I have been attending school for over twenty straight years. I went from highschool to college to graduate school and I need a well deserved break. Now it’s time to walk through the region I’ve been studying for the past three years.
During my time at Appalachian State I focused on the culture of Appalachia. My area of focus was “with signs following” churches and demystifying the stereotypes that surround the practices that occur in these congregations, including serpent handling. The traditions in these churches are extremely misunderstood and my goal was to complete a thesis that sheds light on some of these false labels. My thesis is now completed and it sits on a shelf that will inevitably gather dust and rarely get read. But, I’m proud of myself for accomplishing something I never thought I could do, the same feeling I will eventually have when I summit Katahdin.
While I have thoroughly enjoyed learning about the practices of these churches, it is time to broaden my horizons and explore Appalachia outside of the classroom.
What I’ve learned/Highlights thus far
Zach Davis warned me about them. My mother warned my about them. I warned myself about them. I still didn’t think it would happen to me, but it does. I sometimes have bad days.
There are days where hiking seems impossible and I can’t seem to get out of my tent. I’ve learned to accept that that’s okay.
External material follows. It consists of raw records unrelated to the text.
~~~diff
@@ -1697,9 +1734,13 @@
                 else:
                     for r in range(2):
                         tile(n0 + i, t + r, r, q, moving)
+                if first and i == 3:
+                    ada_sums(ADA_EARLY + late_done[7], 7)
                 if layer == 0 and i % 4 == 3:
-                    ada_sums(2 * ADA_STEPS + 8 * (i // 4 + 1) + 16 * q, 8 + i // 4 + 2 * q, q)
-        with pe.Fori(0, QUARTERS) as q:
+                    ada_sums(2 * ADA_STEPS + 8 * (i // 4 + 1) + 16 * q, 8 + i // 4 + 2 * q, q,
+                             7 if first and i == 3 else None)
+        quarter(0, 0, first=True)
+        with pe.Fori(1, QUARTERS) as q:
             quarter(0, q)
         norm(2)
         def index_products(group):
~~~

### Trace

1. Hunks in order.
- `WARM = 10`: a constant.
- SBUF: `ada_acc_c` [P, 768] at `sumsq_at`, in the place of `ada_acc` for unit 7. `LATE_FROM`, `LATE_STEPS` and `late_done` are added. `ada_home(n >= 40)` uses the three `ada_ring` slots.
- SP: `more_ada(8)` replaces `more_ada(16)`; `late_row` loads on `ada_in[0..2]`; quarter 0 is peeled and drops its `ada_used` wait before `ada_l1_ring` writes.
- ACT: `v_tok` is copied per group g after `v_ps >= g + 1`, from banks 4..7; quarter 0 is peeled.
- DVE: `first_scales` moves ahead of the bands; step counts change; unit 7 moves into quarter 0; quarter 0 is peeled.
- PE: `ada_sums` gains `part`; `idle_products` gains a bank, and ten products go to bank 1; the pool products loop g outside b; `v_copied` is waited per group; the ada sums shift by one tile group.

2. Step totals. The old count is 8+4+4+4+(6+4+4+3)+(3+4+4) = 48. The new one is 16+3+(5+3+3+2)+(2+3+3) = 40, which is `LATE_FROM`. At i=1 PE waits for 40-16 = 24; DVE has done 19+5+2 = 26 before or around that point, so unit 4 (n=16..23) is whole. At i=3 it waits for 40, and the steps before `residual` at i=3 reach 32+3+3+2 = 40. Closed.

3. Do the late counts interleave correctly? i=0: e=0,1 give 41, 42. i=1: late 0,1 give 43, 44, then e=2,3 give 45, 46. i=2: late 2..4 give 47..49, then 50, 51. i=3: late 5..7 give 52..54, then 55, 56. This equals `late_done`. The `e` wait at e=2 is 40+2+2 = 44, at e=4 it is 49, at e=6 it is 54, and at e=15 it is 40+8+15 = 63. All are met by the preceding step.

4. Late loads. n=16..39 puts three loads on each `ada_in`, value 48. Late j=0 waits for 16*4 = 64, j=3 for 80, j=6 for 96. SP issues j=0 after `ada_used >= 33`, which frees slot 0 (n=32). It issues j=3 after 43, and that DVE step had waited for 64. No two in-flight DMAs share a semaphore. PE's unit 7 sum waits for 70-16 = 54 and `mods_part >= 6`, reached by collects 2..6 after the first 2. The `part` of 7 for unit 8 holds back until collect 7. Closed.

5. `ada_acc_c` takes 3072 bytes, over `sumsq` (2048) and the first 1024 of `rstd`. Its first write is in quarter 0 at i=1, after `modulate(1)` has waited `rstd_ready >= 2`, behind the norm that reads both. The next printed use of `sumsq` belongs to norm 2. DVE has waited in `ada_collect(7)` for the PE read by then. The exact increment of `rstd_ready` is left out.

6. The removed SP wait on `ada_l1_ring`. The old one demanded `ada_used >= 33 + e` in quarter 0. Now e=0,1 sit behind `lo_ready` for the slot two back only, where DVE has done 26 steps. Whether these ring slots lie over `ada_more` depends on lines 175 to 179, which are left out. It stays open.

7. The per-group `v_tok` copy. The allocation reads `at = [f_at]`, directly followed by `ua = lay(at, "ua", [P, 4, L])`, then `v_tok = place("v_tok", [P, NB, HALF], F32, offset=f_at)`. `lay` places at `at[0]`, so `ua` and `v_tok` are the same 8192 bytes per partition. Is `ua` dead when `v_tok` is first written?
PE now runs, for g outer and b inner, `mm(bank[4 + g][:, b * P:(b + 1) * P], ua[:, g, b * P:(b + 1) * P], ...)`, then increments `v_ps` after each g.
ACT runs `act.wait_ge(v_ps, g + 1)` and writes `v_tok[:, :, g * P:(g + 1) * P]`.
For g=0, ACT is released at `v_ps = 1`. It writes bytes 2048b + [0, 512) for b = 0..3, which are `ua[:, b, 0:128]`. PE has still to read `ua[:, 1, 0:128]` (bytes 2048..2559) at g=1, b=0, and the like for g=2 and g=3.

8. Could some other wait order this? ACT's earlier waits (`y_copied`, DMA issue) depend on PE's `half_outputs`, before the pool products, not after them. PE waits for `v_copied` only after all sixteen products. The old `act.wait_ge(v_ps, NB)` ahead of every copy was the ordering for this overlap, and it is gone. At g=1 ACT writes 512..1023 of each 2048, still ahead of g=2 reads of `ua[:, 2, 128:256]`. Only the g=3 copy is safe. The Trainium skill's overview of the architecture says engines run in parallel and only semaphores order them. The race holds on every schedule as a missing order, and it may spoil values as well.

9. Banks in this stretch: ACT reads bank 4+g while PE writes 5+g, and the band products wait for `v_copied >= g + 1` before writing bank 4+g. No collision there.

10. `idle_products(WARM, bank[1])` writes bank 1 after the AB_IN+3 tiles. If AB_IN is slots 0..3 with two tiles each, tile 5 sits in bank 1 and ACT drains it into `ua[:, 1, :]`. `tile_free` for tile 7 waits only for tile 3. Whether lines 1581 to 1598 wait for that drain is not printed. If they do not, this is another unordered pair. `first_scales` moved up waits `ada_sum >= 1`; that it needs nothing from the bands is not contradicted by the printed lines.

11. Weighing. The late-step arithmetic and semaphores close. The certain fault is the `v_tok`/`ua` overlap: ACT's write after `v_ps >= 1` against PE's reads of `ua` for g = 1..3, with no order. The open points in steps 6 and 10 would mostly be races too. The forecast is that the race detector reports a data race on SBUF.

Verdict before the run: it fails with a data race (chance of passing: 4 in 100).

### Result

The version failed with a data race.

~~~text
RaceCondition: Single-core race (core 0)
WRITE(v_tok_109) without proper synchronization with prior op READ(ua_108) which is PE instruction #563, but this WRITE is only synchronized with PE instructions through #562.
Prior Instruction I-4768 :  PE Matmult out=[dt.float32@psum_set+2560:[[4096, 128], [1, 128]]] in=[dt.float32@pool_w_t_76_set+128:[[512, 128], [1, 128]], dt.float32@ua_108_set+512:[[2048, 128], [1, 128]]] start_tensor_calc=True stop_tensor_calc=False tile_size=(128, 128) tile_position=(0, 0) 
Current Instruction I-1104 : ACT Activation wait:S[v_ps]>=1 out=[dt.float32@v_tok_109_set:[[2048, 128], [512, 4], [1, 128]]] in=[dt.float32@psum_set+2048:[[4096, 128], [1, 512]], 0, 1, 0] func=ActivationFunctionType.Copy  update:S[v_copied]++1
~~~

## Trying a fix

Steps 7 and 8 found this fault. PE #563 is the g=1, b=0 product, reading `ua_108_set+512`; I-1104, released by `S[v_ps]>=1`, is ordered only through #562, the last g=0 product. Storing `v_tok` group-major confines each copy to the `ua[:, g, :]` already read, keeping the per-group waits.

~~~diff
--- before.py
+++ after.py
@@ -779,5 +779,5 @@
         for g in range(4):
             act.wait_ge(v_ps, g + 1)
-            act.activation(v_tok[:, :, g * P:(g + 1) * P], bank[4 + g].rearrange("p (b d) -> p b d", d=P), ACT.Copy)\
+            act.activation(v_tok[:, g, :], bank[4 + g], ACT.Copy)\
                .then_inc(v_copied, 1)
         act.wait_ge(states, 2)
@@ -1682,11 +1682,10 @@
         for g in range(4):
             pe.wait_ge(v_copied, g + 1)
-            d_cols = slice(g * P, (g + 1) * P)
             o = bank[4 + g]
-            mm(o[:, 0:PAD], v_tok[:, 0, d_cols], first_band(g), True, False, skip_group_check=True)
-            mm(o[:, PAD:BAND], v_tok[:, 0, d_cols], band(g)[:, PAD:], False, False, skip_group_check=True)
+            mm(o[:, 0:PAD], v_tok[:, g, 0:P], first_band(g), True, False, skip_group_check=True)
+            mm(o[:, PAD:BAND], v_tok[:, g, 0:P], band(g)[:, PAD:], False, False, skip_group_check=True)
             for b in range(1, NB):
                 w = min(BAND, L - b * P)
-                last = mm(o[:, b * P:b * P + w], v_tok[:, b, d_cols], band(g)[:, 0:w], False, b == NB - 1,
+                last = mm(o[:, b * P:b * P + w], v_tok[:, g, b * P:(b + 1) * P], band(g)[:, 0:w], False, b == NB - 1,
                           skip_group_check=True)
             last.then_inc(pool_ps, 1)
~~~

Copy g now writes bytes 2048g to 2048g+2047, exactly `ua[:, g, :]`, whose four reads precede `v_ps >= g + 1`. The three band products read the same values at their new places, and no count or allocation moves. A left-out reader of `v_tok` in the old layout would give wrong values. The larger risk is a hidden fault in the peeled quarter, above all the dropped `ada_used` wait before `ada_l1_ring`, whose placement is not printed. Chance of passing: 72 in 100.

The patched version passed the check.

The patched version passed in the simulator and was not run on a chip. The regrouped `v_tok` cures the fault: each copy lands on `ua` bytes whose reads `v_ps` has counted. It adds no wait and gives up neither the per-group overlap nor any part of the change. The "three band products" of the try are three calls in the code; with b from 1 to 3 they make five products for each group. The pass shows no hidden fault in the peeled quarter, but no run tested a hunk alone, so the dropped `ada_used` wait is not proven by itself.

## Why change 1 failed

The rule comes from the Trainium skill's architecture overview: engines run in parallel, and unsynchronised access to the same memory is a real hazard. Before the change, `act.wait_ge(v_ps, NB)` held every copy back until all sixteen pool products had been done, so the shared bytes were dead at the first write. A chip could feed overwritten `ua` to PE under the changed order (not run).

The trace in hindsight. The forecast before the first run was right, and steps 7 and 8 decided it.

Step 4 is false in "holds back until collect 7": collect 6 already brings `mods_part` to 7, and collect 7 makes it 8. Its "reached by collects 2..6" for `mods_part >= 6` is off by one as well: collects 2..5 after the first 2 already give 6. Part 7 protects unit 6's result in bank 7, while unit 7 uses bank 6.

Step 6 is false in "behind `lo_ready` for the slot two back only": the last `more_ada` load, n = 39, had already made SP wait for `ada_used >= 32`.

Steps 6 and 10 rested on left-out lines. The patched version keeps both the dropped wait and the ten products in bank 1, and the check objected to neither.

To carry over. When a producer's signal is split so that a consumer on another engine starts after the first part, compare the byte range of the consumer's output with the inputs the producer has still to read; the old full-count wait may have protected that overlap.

I’m a planner. For those who know me, they would say that’s a major understatement. I’m trying to learn that things don’t always work out the way they were supposed to. Sometimes I’m not going to get as many miles as I had planned to. Other times, it’s okay to stop at a hostel I wasn’t originally go to stay at. On the Appalachian Trail, it’s just better to go with the flow.
Going with the flow is much easier when the springs are actually producing water. Up until Virginia, I had been spoiled with a water source almost every other mile. I stopped looking at my map and my watch obsessively because it was getting to be way too stressful. It was going great until I didn’t fill up my water before a ten mile stretch without a source. It was hot and both me and my dog were dehydrated. I felt so dumb. When I finally heard water I ran down the hill and my dog jumped straight in the water pack and all, both of us chugged at least a liter. Live and learn.
Go with your gut
People always ask if I’m hiking alone, to which I answer yes, to which they ask if that’s it’s safe to do so along with other questions that they would unlikely ask a man. Most of the time I do feel very safe on trail and I think many would agree with me. I am going to meet people both on and off trail that I do not wish to surround myself with. I met a person on trail that made me feel extremely uncomfortable from the beginning. I don’t wish to go into detail here, so I’ll make this brief. This person was a local day hiker and after a couple of days of unwelcomed encounters and harassment I had to be firm. A couple of days was too long for me to finally say what I should’ve said at the first encounter. Trust your instincts. Enough said.
Be Selfish (sometimes)
My trail family is the best and I love hiking with other people. However, I am not ready to commit to someone everyday until Katahdin.
For the first time in my life I was called selfish. I’m totally okay with being called that in this circumstance. I definitely help out my fellow hikers as much as possible and I would consider myself a nice person. However, this is my vacation, my thru hike, my money, my experience. This thru hike is for me and it’s okay that I don’t want to always go with other people’s agenda. I want to make sure I get everything out of this hike that I possibly can.